North, South Korea agree to reopen joint industrial park
12 Sep 2013
North and South Korea have reached an agreement on the re-opening of a shuttered industrial park on a trial basis starting on Monday, according to a statement by the South Korea's unification ministry, a sign of a further thaw between the two countries that remained technically at war, Reuters reports.
The development is being seen as a softening of Pyongyang's tone after it threatened Seoul with retaliatory nuclear attacks earlier this year for what it termed "provocative" joint military exercises with the US, the report said.
The Kaesong industrial complex, lies a few kilometers inside North Korea and was closed with Pyongyang pulling its 53,000 workers out in April increasing tensions.
The two countries have agreed to meetings between families separated by the 1950-53 Korean War for the first time since 2010, in a sign that Pyongyang and Seoul were taking tentative steps towards confidence-building measures.
February saw, North Korea set an immediate challenge to incoming South Korean president Park Geun-hye with its third nuclear test responding to stricter sanctions imposed by the UN following after a long-range missile test by the North.
Cutting off all links with the south following the condemnation of the tests, Pyongyang said it was ready for war.
The two sides last month agreed to tentatively re-open the facility, closed by the North in April, though South Korea was still looking for compensation for its companies, which took a hit from the closure also for assurances a shutdown would not happen again.
According to the statement, the two sides agreed that South Korean companies would not pay taxes for this year, and they also agreed to open the complex to foreign investors, which could make it harder to shut down operations in the future.
Though North Korean state media confirmed the 16 September reopening, it offered no further details, Voice of America (VOA) reports.
Kaesong, has since its setting up in 2004, symbolised cooperation between Seoul and Pyongyang, which continue to remain in a technical state of war since cessation of conflict in 1950s conflict following a truce, the report said.

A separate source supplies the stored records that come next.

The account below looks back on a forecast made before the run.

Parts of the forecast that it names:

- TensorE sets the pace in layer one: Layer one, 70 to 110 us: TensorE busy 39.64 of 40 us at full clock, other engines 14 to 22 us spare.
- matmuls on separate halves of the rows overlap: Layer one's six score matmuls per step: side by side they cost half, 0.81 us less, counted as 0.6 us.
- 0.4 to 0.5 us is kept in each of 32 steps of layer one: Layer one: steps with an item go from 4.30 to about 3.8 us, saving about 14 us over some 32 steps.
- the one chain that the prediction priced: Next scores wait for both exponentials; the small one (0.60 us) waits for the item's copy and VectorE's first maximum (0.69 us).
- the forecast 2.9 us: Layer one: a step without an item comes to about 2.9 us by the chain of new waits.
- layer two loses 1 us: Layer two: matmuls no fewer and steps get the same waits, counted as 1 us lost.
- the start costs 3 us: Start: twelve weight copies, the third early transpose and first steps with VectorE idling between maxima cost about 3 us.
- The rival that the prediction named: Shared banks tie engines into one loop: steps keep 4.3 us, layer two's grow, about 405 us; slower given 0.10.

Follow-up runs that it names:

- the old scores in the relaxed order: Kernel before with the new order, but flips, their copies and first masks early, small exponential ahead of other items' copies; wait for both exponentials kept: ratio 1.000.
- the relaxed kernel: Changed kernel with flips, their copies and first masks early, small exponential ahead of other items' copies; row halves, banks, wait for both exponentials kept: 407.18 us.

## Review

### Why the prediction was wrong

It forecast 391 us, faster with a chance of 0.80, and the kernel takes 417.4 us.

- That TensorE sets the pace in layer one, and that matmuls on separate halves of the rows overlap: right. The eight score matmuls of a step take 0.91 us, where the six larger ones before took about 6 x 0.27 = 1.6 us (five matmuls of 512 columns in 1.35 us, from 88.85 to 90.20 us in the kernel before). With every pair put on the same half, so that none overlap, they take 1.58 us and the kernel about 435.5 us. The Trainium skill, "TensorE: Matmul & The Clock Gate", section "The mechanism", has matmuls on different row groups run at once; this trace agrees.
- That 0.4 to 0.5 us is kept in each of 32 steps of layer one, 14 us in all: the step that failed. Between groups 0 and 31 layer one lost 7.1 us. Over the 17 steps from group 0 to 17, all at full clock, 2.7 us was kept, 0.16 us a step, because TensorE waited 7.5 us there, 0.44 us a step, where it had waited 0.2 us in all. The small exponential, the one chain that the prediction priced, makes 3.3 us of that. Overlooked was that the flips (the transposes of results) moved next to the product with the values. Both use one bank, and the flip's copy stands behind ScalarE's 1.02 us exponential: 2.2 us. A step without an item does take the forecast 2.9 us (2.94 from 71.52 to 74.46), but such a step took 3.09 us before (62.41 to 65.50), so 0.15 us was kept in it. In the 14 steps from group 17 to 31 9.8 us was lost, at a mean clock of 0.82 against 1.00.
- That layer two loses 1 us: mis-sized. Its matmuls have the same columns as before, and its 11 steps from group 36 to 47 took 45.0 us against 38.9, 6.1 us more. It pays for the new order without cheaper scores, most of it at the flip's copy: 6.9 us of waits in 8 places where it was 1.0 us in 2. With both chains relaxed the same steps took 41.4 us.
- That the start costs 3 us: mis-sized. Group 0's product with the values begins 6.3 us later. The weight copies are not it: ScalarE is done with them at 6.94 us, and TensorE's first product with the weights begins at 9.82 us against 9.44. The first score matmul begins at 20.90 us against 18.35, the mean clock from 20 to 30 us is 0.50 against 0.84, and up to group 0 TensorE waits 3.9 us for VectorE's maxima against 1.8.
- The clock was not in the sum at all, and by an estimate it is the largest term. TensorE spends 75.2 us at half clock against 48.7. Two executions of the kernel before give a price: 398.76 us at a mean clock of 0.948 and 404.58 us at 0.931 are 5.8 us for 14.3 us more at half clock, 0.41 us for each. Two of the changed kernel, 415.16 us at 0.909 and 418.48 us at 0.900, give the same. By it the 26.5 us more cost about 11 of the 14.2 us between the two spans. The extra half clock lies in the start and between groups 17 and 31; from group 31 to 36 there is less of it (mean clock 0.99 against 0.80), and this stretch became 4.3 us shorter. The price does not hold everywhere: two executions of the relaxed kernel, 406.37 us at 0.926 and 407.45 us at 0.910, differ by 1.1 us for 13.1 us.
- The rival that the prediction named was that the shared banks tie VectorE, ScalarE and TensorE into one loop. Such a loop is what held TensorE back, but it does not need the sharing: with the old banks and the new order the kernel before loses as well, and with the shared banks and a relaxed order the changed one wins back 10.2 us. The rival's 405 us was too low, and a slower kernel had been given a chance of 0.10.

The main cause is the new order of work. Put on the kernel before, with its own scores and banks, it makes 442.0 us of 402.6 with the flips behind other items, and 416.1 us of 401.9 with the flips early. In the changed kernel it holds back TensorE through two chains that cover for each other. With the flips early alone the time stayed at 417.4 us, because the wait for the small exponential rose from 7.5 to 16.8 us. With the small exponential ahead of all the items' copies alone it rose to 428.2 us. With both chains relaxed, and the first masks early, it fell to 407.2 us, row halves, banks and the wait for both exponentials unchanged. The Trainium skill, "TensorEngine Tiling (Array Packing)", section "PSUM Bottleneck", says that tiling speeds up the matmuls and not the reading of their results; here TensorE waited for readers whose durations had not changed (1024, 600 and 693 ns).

The complex with more than 120 South Korean businesses serves as a source of vital foreign currency to the impoverished North, which supplies cheap North Korean labour to manufacture a variety of products.
According to Troy Stangarone, the senior director of the Korea Economic Institute of America, who spoke to VOA, the deal was an important step for Korean relations, though he remained sceptical of the willingness of foreign companies to invest in Kaesong under the current circumstances.